Why am I attacking minimalism instead of other confidence tricks based around the illusion of simplicity? Art is the wellspring that ideas come from.  Concepts that bubble up in a font on Mount Parnassus are sanctified by the muses (or I guess these days by Jerry Saltz) and then trickle into other fields.  To start to make some headway in this worldwide morass we are in, we need to let go of some of these illusions about simple being better.  To start with that we need to go back to minimalism’s aesthetic roots in modern art.
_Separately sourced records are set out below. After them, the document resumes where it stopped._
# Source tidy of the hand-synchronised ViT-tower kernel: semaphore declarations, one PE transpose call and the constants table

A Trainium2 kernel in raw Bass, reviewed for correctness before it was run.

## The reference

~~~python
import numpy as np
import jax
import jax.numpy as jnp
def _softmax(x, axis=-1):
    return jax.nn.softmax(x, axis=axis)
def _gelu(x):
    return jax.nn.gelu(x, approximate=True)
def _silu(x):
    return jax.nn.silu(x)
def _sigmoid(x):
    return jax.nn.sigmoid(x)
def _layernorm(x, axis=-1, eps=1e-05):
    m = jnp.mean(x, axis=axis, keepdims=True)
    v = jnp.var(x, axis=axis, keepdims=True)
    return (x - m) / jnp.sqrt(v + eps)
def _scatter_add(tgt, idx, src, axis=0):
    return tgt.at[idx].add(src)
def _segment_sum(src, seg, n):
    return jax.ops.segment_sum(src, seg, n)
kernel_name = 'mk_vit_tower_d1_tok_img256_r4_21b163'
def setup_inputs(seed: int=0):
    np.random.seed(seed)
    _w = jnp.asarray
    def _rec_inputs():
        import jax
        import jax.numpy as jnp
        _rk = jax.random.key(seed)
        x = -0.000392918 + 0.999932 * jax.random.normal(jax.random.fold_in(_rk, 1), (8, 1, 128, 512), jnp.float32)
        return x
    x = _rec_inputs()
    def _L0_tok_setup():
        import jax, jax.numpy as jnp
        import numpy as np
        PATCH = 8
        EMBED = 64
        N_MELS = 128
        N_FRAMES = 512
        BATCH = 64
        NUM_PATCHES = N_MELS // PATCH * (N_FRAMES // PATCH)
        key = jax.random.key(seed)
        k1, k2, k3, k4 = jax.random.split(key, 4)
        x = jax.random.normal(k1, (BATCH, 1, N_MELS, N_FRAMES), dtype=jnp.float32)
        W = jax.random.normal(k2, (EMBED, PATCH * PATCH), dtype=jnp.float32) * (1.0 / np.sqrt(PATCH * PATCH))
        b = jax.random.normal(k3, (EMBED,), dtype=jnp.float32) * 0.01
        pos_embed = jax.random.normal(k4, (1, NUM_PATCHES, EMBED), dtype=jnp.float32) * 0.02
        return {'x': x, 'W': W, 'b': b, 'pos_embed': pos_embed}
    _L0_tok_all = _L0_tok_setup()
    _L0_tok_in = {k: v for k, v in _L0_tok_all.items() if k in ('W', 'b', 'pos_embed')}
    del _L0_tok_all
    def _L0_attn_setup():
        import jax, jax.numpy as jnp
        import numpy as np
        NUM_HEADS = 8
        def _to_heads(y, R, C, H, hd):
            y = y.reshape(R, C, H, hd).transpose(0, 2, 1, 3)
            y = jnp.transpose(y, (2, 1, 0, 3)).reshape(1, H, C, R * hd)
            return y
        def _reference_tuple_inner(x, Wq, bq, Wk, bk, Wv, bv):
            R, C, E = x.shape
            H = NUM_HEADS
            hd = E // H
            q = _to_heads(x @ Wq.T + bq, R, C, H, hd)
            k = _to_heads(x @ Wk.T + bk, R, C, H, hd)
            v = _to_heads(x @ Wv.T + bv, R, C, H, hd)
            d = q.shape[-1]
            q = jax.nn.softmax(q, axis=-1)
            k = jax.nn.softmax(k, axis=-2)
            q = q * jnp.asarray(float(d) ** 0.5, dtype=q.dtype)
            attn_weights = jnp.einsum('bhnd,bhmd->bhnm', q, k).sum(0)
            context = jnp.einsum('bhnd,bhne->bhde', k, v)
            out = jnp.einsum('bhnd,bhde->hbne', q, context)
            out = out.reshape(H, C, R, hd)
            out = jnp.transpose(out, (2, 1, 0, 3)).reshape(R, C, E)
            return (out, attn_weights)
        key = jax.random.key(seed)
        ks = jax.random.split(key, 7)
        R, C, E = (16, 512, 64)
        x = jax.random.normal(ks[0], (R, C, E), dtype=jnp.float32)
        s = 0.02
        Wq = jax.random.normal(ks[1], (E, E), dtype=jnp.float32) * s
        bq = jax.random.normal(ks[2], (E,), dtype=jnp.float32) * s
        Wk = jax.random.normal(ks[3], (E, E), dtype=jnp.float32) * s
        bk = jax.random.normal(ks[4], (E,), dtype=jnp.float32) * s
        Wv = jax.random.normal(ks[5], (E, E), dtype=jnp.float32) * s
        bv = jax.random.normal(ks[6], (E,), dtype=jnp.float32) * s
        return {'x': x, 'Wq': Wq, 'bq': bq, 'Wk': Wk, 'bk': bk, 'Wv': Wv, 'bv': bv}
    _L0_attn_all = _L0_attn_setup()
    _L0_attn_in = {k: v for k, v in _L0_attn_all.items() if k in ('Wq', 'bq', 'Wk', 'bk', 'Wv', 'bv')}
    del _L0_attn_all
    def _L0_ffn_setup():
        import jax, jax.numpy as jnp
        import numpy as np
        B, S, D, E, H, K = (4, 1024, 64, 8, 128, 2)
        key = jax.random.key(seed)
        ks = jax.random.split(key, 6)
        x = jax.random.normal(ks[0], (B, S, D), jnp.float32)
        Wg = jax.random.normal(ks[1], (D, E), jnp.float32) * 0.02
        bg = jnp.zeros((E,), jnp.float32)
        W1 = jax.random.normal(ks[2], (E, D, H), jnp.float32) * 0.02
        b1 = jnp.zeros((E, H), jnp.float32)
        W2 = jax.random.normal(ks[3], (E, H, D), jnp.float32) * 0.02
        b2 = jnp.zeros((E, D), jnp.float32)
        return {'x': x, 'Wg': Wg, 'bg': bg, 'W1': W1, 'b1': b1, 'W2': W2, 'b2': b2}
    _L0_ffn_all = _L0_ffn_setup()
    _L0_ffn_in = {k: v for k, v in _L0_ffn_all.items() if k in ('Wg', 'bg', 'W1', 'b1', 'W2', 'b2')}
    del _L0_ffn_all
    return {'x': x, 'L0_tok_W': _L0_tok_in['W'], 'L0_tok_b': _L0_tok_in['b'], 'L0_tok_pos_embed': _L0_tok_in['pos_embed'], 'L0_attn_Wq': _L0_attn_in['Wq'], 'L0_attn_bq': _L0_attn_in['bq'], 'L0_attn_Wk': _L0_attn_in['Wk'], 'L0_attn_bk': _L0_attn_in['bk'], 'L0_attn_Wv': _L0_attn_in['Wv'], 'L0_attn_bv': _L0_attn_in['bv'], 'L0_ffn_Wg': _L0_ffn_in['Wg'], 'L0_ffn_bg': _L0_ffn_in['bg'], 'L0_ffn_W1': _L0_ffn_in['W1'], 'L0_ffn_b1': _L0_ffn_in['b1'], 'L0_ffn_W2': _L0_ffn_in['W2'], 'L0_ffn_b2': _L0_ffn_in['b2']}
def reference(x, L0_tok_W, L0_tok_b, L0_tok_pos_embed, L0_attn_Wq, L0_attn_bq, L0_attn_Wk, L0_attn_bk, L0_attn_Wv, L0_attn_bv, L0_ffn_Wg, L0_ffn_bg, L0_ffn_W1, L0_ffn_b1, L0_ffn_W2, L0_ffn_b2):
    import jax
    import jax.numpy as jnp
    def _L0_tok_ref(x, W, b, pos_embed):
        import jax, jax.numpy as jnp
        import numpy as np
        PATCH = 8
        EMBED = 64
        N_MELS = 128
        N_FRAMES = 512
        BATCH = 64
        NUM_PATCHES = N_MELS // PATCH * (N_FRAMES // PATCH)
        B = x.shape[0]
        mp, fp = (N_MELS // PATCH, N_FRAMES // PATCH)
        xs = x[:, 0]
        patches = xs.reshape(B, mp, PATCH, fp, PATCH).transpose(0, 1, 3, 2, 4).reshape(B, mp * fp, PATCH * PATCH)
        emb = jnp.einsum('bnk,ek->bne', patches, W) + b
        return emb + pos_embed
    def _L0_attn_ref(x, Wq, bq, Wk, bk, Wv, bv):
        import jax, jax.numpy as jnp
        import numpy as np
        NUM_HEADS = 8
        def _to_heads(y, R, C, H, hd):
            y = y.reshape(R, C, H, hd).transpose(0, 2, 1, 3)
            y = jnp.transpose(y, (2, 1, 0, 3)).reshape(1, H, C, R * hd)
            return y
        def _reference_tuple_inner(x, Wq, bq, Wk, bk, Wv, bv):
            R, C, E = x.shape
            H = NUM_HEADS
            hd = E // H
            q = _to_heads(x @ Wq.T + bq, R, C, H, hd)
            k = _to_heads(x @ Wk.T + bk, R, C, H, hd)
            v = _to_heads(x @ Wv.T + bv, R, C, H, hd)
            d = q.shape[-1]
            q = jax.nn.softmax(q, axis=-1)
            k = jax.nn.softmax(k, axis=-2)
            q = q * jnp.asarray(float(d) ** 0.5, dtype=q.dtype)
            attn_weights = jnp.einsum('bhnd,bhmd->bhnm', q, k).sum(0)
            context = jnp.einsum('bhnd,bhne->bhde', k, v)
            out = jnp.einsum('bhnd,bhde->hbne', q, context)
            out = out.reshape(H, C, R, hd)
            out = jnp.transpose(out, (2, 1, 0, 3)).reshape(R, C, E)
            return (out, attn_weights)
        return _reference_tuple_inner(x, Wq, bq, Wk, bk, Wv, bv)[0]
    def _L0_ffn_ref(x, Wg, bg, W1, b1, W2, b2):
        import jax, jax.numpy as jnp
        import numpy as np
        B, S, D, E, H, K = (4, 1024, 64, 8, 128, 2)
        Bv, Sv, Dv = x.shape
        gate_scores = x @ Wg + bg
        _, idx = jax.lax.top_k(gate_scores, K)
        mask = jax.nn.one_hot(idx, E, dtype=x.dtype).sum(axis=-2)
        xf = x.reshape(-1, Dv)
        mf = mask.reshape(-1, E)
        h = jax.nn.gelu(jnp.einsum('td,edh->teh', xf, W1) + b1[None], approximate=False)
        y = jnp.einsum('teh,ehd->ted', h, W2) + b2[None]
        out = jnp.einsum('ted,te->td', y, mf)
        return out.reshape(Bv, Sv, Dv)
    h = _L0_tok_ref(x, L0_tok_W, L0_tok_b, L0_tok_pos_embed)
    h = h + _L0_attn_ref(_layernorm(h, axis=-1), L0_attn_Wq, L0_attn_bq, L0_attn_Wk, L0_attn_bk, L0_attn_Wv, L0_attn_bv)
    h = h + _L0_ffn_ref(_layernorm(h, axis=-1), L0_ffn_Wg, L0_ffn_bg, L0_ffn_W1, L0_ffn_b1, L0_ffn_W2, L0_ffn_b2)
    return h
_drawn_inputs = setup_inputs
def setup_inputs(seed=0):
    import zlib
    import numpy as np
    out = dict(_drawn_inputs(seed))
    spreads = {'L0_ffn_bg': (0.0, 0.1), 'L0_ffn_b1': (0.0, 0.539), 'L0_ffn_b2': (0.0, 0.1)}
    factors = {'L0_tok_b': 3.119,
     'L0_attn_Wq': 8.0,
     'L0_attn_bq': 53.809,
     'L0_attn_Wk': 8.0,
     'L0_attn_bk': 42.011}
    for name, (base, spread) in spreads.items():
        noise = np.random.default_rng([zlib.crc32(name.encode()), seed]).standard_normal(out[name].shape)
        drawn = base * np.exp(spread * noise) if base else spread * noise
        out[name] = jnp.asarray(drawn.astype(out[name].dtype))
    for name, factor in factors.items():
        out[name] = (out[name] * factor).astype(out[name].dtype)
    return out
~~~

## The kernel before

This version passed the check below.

The reason art is so germinal is because it is a place of illusions and magic.  The most fantastic imaginings can be real there.  Do you not like to walk?  You can paint everyone as flying! Are you sad that most of the creatures that ever existed have gone extinct? Just draw them as living together in Super Eden! Do you chafe at the Byzantine organic chemistry level complexity of, well, everything…just draw it as ridiculously simple! And artists have certainly simplified.  There are many artists who became influential just painting white canvases: Malevich, Martin, Baer, Albers, Ryman…the list goes on and on.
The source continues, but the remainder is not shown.